*** Opening of Records shown ***

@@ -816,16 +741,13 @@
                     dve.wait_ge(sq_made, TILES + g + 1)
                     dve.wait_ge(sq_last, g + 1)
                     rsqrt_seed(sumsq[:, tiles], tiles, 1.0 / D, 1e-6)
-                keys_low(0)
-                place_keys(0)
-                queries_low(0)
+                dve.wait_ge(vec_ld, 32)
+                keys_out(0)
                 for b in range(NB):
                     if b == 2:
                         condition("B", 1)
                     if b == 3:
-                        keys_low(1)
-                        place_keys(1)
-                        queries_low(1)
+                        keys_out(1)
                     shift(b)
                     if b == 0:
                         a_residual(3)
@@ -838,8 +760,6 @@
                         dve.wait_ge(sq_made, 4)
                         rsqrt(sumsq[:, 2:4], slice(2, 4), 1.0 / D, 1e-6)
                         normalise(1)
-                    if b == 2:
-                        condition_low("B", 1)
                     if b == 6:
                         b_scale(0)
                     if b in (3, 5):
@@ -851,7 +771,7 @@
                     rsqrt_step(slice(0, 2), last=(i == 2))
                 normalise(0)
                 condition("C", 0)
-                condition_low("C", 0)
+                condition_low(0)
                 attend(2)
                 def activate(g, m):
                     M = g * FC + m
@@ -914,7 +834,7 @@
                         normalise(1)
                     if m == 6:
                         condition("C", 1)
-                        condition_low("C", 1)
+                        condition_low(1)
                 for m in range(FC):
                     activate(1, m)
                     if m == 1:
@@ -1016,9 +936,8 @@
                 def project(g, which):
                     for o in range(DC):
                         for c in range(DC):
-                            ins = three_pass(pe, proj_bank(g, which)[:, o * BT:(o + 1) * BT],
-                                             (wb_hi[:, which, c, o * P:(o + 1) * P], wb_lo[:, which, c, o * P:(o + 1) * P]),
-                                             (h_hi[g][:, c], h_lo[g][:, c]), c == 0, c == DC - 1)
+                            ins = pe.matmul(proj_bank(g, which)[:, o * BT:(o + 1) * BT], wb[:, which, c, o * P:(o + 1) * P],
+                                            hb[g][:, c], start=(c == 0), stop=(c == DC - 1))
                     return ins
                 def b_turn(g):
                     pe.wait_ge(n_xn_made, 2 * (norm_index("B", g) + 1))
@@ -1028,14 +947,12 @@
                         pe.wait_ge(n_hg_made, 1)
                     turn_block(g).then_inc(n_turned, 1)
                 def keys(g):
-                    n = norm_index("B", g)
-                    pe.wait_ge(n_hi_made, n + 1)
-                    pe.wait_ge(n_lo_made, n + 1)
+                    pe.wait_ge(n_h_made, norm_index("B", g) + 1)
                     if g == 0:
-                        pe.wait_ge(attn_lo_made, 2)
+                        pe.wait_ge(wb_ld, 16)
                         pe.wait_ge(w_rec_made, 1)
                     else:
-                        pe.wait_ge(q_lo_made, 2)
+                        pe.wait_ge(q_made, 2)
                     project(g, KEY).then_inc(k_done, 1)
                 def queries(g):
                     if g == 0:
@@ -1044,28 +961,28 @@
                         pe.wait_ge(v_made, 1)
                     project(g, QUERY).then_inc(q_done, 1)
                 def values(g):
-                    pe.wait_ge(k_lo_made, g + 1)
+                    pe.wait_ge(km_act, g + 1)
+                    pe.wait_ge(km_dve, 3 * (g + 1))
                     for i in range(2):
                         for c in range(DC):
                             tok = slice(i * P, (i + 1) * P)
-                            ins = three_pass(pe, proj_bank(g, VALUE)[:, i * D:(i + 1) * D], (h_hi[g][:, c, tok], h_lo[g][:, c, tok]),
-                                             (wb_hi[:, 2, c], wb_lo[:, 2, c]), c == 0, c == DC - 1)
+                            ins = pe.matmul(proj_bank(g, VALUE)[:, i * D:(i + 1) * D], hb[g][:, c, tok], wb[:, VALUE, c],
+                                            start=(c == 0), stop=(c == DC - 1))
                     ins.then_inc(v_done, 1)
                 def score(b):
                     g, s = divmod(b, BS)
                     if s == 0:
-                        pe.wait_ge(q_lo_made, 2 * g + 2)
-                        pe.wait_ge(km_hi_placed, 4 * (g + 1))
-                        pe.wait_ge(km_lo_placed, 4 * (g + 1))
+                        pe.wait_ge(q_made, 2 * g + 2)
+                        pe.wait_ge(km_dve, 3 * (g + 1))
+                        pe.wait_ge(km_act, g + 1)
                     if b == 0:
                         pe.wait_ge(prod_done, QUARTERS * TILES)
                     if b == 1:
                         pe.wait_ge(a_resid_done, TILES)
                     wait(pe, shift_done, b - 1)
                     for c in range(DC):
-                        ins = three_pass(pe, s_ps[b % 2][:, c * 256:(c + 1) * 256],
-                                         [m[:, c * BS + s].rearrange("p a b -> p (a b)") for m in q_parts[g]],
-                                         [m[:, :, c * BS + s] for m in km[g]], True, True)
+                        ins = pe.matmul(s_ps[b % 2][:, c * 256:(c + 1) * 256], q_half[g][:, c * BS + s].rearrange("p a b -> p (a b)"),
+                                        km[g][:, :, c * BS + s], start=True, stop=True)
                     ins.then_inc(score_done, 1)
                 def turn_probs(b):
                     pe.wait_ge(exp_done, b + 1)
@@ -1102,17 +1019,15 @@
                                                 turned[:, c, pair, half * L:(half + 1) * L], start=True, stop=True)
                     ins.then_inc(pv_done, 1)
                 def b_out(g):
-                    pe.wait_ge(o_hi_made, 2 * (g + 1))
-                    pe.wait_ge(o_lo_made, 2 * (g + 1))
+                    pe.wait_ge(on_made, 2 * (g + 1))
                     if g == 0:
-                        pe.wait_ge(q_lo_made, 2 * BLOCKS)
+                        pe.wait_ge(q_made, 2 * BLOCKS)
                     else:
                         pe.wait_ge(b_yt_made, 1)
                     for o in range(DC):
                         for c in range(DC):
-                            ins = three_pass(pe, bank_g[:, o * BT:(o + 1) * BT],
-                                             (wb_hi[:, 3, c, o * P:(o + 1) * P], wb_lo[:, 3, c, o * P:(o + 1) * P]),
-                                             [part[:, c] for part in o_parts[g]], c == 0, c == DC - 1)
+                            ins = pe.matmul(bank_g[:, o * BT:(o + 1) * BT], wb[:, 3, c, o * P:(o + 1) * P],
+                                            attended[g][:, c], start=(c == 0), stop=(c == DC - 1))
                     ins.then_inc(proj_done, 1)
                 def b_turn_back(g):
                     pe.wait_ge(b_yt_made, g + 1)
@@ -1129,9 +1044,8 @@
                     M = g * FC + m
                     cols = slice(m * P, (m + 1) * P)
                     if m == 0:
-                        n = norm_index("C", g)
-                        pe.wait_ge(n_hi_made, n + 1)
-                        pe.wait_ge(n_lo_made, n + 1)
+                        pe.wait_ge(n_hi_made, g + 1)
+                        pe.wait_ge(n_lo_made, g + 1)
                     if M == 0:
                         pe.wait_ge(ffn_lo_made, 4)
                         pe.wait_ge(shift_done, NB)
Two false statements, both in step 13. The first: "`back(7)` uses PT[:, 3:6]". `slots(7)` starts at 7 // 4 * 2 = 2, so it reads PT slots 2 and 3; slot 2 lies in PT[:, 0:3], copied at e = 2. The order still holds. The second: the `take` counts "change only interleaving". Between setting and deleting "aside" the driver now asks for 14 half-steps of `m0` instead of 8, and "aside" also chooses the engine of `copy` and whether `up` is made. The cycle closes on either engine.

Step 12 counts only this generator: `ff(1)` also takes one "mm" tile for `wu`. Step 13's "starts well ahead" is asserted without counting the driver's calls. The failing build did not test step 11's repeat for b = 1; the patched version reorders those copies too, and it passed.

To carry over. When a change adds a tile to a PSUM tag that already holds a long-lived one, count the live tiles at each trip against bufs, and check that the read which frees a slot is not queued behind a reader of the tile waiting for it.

*** Close of Records shown ***

Directions for this task:
Your answer should consist only of the lines above between the line holding "-1102,17 +1019,15 @@" and the line holding "cols = slice(m", inclusive, each transcribed exactly.

Written answer:
@@ -1102,17 +1019,15 @@
                                                 turned[:, c, pair, half * L:(half + 1) * L], start=True, stop=True)
                     ins.then_inc(pv_done, 1)
                 def b_out(g):
-                    pe.wait_ge(o_hi_made, 2 * (g + 1))
-                    pe.wait_ge(o_lo_made, 2 * (g + 1))
+                    pe.wait_ge(on_made, 2 * (g + 1))
                     if g == 0:
-                        pe.wait_ge(q_lo_made, 2 * BLOCKS)
+                        pe.wait_ge(q_made, 2 * BLOCKS)
                     else:
                         pe.wait_ge(b_yt_made, 1)
                     for o in range(DC):
                         for c in range(DC):
-                            ins = three_pass(pe, bank_g[:, o * BT:(o + 1) * BT],
-                                             (wb_hi[:, 3, c, o * P:(o + 1) * P], wb_lo[:, 3, c, o * P:(o + 1) * P]),
-                                             [part[:, c] for part in o_parts[g]], c == 0, c == DC - 1)
+                            ins = pe.matmul(bank_g[:, o * BT:(o + 1) * BT], wb[:, 3, c, o * P:(o + 1) * P],
+                                            attended[g][:, c], start=(c == 0), stop=(c == DC - 1))
                     ins.then_inc(proj_done, 1)
                 def b_turn_back(g):
                     pe.wait_ge(b_yt_made, g + 1)
@@ -1129,9 +1044,8 @@
                     M = g * FC + m
                     cols = slice(m * P, (m + 1) * P)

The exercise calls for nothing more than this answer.